= Problem requirements =
Write out the data exactly from its first line onward, ending with the line in which "< 4 else 26)" appears.

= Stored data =
------------
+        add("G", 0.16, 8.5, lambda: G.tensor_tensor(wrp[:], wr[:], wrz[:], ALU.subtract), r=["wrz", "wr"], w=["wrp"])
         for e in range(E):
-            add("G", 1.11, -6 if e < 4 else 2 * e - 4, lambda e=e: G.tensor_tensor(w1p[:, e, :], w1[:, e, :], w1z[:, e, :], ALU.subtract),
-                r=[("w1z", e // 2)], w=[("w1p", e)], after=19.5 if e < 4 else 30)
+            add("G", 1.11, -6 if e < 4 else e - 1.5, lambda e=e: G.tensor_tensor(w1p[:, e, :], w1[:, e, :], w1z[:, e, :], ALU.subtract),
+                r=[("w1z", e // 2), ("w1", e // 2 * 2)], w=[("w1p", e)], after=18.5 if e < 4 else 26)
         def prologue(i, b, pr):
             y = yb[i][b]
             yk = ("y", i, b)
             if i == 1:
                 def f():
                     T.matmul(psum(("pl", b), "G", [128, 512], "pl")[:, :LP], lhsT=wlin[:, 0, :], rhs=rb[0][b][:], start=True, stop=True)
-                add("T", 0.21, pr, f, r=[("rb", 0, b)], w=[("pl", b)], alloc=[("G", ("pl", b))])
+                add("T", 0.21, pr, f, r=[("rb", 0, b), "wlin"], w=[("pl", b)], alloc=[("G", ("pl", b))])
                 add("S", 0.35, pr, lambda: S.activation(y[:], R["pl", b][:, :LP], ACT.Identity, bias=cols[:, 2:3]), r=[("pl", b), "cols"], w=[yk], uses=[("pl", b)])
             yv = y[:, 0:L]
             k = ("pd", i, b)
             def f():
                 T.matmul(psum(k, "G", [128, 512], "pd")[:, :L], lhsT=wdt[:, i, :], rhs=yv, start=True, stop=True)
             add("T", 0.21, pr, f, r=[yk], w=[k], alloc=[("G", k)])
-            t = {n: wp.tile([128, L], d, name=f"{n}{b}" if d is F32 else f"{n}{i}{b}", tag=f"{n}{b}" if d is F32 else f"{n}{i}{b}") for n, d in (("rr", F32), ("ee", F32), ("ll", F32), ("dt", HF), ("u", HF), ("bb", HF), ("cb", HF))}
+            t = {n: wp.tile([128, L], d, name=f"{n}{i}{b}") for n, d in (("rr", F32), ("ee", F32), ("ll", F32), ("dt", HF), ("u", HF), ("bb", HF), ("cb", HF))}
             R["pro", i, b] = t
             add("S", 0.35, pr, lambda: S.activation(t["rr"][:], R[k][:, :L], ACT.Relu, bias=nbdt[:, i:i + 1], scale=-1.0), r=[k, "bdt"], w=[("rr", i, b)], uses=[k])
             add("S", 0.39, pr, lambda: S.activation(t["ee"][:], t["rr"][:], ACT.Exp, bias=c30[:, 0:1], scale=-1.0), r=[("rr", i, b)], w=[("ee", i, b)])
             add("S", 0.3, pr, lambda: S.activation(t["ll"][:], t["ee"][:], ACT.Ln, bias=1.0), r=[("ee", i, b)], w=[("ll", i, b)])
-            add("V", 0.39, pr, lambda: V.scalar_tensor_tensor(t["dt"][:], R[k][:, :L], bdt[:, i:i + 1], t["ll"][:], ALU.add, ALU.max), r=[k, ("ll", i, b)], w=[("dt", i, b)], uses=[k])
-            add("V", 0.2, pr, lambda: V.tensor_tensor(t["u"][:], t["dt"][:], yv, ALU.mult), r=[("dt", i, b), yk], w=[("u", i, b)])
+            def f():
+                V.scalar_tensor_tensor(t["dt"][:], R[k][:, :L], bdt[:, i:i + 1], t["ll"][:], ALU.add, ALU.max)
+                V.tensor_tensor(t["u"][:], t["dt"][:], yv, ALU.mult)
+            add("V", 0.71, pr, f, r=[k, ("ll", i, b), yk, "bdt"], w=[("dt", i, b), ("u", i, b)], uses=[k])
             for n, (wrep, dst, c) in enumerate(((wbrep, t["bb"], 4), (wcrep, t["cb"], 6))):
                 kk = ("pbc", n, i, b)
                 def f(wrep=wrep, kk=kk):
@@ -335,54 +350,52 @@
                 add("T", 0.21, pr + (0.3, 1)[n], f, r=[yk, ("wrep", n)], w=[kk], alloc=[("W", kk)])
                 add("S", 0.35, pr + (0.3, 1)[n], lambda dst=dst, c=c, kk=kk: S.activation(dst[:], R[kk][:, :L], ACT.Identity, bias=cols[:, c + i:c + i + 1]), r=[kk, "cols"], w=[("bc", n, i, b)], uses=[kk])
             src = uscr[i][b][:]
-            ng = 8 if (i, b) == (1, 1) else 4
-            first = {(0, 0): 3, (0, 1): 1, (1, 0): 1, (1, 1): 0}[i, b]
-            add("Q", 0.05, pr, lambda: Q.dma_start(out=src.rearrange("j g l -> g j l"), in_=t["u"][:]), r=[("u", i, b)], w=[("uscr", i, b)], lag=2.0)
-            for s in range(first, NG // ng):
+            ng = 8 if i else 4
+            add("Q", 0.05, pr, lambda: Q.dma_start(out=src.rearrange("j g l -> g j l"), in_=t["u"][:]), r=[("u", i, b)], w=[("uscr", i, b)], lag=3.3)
------------
= Answer to the problem =
+        add("G", 0.16, 8.5, lambda: G.tensor_tensor(wrp[:], wr[:], wrz[:], ALU.subtract), r=["wrz", "wr"], w=["wrp"])
         for e in range(E):
-            add("G", 1.11, -6 if e < 4 else 2 * e - 4, lambda e=e: G.tensor_tensor(w1p[:, e, :], w1[:, e, :], w1z[:, e, :], ALU.subtract),
-                r=[("w1z", e // 2)], w=[("w1p", e)], after=19.5 if e < 4 else 30)
+            add("G", 1.11, -6 if e < 4 else e - 1.5, lambda e=e: G.tensor_tensor(w1p[:, e, :], w1[:, e, :], w1z[:, e, :], ALU.subtract),
+                r=[("w1z", e // 2), ("w1", e // 2 * 2)], w=[("w1p", e)], after=18.5 if e < 4 else 26)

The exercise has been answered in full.